JDK 8 RFR for JDK-7185456 : (ann) Optimize Annotation handling in java/sun.reflect.* code for small number of annotationsC

Peter Levart peter.levart at gmail.com
Wed Mar 27 12:31:58 UTC 2013


On 03/26/2013 11:43 PM, Joe Darcy wrote:
> Hello,
>
> Please review this refactoring of how annotations objects are created:
>
>     JDK-7185456 : (ann) Optimize Annotation handling in 
> java/sun.reflect.* code for small number of annotationsC
>     http://cr.openjdk.java.net/~darcy/7185456.0/
>
> In brief, an annotation object is backed by a hash map with one entry 
> per method defined on the annotation type. Currently the default 
> HashMap constructor which uses a default capacity of 16 is used. Since 
> most annotation type define many fewer methods, some space is wasted. 
> The patch (inline below) "right sizes" the HashMap to match the number 
> of methods in the annotation type.

This optimization is good, although these are HashMaps that hold default 
values, methods and types of members - not member values of actual 
annotation objects (only one instance of each such map exists per 
annotation interface). The Map holding values is created in 
AnnotationParser (line 230) (it's actually LinkedHashMap, presumably to 
maintain order for toString method). This is already pre-sized correctly 
as it's constructor takes defaults which are later overridden in a 
parsing loop which can re-size the map as it fits. This re-sizing could 
be eliminated though.
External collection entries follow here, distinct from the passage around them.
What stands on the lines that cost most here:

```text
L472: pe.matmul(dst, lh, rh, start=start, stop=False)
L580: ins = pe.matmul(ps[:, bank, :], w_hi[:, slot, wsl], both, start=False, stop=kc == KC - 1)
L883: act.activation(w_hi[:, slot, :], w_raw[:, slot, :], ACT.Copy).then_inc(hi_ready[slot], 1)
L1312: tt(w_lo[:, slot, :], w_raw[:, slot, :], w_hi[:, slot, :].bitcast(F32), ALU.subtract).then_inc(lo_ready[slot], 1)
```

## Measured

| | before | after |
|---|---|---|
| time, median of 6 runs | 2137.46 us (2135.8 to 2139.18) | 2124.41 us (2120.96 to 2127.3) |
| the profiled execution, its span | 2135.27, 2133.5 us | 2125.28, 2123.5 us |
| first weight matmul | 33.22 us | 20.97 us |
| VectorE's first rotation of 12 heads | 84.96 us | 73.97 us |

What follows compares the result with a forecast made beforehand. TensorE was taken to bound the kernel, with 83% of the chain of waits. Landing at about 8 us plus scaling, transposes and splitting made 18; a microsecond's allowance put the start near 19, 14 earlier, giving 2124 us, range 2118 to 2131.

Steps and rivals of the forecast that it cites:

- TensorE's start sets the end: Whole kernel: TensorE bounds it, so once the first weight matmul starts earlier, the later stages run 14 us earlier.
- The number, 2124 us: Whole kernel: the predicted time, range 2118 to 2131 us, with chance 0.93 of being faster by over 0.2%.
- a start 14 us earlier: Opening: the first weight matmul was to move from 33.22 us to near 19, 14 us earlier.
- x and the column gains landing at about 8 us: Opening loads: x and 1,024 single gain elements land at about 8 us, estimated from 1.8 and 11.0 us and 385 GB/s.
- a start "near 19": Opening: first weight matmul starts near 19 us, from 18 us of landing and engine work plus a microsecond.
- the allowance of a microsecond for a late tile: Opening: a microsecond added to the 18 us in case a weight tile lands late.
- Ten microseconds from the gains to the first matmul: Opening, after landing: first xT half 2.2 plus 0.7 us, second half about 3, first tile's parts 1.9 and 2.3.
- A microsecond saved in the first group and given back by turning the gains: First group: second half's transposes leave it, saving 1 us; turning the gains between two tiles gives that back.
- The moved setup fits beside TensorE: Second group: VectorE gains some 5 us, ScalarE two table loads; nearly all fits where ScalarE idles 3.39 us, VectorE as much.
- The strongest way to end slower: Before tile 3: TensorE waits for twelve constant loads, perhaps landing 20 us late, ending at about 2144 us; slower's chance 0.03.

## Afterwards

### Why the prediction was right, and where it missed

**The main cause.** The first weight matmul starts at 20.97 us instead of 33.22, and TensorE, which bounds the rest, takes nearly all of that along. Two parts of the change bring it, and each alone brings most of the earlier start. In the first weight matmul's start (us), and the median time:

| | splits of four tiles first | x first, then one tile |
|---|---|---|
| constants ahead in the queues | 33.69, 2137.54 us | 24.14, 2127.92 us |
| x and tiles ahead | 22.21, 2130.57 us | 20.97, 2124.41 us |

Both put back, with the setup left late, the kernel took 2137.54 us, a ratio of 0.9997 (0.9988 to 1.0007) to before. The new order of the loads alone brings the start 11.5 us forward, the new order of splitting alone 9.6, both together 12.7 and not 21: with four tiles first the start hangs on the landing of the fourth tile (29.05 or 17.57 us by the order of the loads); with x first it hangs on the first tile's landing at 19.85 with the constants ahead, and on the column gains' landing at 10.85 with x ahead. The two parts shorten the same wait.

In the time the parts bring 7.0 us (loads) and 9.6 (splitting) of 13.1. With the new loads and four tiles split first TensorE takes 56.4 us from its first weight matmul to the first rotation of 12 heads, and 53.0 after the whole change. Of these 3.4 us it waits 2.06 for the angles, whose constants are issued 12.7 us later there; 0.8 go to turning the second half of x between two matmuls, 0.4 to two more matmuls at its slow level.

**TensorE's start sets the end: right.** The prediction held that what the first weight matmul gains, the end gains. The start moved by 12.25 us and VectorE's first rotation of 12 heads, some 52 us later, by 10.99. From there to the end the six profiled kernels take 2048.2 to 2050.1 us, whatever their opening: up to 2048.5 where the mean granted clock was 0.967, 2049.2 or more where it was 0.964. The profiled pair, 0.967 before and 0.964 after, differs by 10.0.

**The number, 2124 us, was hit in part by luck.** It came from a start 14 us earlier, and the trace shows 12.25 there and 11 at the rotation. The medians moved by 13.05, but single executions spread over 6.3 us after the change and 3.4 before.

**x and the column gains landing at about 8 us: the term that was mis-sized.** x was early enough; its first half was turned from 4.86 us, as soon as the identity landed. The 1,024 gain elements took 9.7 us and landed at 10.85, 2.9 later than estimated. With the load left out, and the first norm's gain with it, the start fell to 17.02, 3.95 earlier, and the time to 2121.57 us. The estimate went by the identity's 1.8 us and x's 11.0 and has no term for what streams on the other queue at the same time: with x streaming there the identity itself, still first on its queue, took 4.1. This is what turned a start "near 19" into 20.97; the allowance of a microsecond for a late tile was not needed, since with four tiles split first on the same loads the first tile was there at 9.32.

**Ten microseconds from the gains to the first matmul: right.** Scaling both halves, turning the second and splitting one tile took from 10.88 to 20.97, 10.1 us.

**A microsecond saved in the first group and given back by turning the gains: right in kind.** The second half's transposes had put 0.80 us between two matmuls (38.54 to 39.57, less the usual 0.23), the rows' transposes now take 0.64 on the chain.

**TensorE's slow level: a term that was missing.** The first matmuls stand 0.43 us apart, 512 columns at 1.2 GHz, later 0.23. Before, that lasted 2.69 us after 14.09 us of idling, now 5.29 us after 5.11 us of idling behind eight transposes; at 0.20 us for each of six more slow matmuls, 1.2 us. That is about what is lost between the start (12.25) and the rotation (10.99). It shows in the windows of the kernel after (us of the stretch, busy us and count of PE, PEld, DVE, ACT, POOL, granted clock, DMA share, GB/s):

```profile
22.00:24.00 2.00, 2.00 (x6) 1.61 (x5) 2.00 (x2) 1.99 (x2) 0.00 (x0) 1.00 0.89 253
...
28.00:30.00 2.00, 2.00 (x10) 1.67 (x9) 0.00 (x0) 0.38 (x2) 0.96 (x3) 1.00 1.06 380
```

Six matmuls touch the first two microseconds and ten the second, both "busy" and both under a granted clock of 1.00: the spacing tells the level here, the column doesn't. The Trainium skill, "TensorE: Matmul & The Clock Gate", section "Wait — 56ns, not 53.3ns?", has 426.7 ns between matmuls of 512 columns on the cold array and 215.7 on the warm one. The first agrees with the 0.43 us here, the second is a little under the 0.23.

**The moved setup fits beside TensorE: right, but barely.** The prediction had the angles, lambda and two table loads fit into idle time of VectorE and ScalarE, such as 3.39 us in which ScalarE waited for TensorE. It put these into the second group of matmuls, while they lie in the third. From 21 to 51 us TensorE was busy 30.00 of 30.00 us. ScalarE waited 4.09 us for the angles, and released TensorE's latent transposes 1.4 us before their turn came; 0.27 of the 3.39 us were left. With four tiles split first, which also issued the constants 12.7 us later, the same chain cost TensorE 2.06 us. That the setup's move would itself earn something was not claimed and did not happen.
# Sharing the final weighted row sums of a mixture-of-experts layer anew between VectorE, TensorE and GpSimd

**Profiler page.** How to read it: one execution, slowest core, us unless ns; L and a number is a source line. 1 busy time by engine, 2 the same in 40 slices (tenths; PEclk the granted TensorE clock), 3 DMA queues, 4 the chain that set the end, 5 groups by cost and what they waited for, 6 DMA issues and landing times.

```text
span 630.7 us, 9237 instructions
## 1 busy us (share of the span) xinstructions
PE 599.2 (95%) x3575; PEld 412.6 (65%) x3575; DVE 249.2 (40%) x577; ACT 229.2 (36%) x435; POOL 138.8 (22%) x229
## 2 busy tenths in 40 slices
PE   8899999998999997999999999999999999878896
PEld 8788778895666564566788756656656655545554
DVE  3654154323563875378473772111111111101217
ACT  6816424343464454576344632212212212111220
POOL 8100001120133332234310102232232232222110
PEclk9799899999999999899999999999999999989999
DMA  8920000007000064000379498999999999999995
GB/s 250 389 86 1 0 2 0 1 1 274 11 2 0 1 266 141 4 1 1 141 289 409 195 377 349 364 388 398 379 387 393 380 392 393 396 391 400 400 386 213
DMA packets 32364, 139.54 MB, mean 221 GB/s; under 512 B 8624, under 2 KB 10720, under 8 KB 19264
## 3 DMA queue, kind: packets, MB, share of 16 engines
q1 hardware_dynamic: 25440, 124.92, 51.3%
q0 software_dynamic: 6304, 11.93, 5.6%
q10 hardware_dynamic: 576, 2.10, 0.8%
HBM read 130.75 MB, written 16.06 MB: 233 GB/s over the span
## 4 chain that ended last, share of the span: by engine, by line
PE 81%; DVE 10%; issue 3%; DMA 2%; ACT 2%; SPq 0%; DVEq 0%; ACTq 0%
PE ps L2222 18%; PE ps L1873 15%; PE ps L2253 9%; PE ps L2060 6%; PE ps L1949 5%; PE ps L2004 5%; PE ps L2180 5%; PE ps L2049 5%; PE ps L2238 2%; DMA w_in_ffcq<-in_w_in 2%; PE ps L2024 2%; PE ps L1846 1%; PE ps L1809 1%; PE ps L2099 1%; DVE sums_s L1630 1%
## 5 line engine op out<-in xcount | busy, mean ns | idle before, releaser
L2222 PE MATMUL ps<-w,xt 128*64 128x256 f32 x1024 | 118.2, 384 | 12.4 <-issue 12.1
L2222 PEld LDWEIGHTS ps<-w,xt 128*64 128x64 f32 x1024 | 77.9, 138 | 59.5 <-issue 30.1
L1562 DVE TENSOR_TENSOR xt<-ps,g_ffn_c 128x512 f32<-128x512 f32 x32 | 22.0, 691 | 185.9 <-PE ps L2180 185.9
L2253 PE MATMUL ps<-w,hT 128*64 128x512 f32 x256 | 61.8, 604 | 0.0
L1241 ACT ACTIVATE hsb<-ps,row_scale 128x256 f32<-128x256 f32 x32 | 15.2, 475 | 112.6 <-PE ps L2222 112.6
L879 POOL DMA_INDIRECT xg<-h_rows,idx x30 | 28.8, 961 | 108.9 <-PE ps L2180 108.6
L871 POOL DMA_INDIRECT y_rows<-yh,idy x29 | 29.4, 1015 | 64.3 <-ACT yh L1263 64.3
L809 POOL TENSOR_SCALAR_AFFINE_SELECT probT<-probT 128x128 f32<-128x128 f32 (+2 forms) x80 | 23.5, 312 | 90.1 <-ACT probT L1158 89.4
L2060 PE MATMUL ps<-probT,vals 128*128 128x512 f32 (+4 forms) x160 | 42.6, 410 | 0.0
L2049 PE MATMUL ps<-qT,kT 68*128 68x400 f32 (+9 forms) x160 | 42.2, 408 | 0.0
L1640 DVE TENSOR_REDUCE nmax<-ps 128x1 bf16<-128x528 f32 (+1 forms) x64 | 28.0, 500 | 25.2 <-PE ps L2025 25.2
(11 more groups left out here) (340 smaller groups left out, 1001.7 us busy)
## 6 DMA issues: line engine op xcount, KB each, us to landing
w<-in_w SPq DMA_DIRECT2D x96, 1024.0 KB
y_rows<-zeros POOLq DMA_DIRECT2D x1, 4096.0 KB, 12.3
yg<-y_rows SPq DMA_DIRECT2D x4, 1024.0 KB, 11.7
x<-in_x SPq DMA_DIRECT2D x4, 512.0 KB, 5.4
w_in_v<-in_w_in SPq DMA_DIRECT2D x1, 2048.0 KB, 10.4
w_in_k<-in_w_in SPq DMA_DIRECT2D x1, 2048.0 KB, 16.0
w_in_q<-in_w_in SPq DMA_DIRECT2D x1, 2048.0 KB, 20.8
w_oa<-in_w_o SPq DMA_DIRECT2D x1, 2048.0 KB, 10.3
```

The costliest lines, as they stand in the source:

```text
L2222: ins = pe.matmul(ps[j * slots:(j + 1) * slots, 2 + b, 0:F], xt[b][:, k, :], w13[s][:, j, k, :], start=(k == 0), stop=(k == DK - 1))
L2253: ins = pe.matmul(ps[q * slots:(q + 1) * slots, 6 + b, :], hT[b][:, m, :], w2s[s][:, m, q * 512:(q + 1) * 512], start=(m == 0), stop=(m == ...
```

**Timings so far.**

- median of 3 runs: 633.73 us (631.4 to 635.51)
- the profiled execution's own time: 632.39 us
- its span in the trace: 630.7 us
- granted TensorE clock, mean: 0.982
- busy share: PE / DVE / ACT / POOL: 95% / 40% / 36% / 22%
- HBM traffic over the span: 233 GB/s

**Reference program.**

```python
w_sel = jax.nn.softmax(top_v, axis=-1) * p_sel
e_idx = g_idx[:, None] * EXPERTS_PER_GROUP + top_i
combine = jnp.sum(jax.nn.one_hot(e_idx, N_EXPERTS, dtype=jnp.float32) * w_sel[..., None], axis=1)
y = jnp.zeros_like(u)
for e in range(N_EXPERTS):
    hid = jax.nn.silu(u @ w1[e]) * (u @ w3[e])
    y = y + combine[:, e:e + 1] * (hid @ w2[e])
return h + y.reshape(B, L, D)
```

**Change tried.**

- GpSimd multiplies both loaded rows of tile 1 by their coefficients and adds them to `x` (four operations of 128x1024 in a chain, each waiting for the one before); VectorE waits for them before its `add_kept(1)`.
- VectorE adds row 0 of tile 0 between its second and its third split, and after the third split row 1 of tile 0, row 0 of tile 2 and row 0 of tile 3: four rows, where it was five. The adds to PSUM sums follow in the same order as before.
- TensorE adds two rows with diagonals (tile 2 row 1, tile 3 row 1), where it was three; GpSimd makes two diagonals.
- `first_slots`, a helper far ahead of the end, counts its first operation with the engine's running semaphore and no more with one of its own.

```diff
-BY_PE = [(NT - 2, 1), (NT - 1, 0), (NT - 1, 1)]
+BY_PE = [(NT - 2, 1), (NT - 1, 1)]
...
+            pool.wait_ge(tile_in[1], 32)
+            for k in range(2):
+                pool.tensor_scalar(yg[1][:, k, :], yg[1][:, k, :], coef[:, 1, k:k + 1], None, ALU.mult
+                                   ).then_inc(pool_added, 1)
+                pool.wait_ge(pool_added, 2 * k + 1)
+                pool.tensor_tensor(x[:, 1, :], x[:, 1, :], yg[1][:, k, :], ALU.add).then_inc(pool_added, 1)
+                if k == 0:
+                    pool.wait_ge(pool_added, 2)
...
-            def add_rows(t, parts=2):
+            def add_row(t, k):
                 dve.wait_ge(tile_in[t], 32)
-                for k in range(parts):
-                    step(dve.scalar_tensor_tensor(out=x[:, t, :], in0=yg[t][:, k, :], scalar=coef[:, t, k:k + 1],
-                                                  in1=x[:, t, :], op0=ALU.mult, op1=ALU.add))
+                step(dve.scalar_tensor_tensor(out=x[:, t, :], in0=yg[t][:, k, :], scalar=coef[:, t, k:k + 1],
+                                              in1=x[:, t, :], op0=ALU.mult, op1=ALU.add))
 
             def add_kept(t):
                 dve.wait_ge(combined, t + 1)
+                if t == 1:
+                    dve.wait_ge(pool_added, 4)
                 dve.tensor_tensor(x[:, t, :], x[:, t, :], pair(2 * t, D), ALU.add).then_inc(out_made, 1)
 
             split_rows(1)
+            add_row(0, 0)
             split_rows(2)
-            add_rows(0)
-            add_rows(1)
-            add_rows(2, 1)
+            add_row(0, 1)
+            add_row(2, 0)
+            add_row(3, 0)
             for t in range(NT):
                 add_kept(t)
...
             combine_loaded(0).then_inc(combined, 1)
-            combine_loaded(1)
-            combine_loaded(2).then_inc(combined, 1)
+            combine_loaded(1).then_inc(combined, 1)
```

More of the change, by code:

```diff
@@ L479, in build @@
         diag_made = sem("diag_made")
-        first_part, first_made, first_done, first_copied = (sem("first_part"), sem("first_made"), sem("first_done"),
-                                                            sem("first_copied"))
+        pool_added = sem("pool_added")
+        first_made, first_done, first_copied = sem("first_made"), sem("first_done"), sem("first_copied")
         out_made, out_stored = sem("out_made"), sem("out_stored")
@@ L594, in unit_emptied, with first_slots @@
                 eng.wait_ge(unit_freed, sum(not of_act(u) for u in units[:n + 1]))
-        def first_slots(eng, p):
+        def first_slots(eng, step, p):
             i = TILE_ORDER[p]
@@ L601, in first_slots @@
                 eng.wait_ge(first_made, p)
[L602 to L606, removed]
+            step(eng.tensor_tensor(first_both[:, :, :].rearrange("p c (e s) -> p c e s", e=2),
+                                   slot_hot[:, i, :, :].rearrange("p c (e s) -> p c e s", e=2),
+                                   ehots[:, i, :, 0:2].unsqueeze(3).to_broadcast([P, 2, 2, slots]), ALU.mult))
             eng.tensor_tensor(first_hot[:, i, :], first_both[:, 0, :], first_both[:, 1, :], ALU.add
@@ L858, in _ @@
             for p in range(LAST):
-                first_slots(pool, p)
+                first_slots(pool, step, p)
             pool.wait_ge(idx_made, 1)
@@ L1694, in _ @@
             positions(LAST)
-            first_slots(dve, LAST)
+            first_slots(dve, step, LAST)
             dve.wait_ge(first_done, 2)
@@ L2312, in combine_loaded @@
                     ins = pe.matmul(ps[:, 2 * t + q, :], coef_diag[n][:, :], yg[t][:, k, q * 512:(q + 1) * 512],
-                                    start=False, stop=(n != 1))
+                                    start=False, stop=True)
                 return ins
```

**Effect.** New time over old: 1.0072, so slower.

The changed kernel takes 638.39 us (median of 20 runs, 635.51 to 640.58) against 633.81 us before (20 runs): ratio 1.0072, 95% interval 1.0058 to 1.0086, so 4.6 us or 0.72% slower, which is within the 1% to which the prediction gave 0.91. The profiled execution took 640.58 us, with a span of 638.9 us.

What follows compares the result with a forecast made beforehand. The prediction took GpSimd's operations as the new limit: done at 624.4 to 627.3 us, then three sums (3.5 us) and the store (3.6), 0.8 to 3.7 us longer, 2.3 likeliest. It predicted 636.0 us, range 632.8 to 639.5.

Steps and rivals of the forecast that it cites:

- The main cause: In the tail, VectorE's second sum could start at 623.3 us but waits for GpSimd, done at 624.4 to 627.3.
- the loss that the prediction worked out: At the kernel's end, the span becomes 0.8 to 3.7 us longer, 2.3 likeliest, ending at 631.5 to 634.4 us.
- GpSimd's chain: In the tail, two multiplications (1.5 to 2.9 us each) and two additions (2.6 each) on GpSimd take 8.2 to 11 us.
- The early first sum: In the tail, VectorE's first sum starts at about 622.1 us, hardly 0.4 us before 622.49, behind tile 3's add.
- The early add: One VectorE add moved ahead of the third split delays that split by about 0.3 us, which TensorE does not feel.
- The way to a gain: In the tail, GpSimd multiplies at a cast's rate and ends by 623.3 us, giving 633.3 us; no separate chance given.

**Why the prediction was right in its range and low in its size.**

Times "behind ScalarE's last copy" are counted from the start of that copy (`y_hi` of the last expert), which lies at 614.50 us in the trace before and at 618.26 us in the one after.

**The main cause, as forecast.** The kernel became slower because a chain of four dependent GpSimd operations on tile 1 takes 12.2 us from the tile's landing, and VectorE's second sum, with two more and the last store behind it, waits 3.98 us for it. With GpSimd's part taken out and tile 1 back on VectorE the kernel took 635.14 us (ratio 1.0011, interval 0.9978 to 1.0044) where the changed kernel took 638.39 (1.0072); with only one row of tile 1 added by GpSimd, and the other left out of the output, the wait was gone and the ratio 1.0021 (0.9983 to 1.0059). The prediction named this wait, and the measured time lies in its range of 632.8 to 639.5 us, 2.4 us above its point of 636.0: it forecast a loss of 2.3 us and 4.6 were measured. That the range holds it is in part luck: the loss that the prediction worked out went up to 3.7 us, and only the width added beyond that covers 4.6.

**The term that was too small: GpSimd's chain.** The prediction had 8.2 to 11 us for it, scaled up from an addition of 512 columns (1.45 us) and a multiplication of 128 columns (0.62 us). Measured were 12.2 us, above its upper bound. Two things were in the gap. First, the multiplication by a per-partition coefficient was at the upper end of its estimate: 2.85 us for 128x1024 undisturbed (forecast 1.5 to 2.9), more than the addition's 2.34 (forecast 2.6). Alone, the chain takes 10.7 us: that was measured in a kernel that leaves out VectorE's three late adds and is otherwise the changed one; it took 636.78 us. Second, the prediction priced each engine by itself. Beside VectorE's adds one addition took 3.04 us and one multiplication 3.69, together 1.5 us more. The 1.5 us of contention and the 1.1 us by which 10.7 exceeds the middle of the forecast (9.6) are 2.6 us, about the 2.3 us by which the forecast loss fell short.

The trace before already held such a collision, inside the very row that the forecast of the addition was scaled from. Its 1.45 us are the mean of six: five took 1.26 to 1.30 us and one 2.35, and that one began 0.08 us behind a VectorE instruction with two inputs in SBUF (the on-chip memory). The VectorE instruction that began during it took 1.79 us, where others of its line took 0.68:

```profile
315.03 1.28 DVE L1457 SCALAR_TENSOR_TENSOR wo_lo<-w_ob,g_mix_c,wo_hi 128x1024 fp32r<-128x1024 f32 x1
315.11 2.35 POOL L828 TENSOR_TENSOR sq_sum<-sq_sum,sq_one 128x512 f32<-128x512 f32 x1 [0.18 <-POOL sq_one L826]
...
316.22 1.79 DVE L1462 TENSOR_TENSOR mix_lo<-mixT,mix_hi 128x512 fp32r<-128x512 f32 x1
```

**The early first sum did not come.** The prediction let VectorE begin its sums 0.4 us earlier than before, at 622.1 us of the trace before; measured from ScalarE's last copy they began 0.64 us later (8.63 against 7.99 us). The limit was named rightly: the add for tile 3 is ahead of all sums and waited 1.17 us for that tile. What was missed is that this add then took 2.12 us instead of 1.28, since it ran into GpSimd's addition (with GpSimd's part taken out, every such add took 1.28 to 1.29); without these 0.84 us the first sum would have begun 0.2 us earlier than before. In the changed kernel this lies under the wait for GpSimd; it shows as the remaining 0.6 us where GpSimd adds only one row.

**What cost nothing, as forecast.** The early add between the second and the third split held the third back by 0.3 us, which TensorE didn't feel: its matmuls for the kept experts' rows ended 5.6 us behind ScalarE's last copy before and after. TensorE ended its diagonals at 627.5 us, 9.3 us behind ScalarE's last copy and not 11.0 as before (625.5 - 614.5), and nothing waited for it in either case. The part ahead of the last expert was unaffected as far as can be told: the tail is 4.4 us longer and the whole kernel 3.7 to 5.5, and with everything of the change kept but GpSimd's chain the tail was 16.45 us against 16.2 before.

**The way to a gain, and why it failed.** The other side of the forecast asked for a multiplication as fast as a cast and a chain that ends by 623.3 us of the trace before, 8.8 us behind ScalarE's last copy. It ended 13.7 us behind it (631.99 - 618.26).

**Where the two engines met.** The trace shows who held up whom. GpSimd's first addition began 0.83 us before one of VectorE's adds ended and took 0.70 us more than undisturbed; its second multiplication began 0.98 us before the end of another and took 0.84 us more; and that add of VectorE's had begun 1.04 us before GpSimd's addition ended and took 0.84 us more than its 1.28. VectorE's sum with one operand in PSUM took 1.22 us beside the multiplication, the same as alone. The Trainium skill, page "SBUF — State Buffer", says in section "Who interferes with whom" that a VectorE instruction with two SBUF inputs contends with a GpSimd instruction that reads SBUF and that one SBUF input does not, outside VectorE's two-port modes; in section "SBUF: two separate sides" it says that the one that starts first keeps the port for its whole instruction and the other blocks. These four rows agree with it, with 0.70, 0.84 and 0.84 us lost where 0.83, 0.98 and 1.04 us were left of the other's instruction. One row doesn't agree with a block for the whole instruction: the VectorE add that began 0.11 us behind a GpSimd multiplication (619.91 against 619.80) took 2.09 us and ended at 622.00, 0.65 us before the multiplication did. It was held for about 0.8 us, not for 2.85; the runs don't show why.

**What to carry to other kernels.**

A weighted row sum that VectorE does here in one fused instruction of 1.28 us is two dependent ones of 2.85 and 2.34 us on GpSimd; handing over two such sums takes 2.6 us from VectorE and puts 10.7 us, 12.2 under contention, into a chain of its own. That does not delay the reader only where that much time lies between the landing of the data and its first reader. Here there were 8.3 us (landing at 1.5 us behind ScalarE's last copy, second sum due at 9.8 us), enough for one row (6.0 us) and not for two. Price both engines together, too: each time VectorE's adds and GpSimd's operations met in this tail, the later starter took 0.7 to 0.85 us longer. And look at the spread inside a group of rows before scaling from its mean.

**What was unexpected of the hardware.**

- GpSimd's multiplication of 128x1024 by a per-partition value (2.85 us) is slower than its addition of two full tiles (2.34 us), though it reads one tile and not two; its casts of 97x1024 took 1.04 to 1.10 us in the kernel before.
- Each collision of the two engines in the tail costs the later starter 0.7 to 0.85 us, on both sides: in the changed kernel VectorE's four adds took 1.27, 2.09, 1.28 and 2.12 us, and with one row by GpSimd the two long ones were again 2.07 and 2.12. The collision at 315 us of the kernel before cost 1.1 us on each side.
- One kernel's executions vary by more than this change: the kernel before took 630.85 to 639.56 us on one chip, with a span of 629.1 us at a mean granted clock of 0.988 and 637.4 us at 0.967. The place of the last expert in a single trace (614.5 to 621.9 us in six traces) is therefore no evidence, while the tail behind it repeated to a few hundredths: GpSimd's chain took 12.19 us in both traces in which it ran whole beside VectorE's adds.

I also don't know whether having LinkedHashMap 
instead of plain HashMap is necessary, since it is initialized with 
defaults from plain HashMap (which is hashCode % capacity ordered) and 
only some of defaults are overridden in parsing loop in general. For 
example, having this annotation:

@interface Ann {
     String one();
     String two() default "2";
}

and usage:

@Ann(one = "1")

...toString will print: @Ann(two = "2", one = "1")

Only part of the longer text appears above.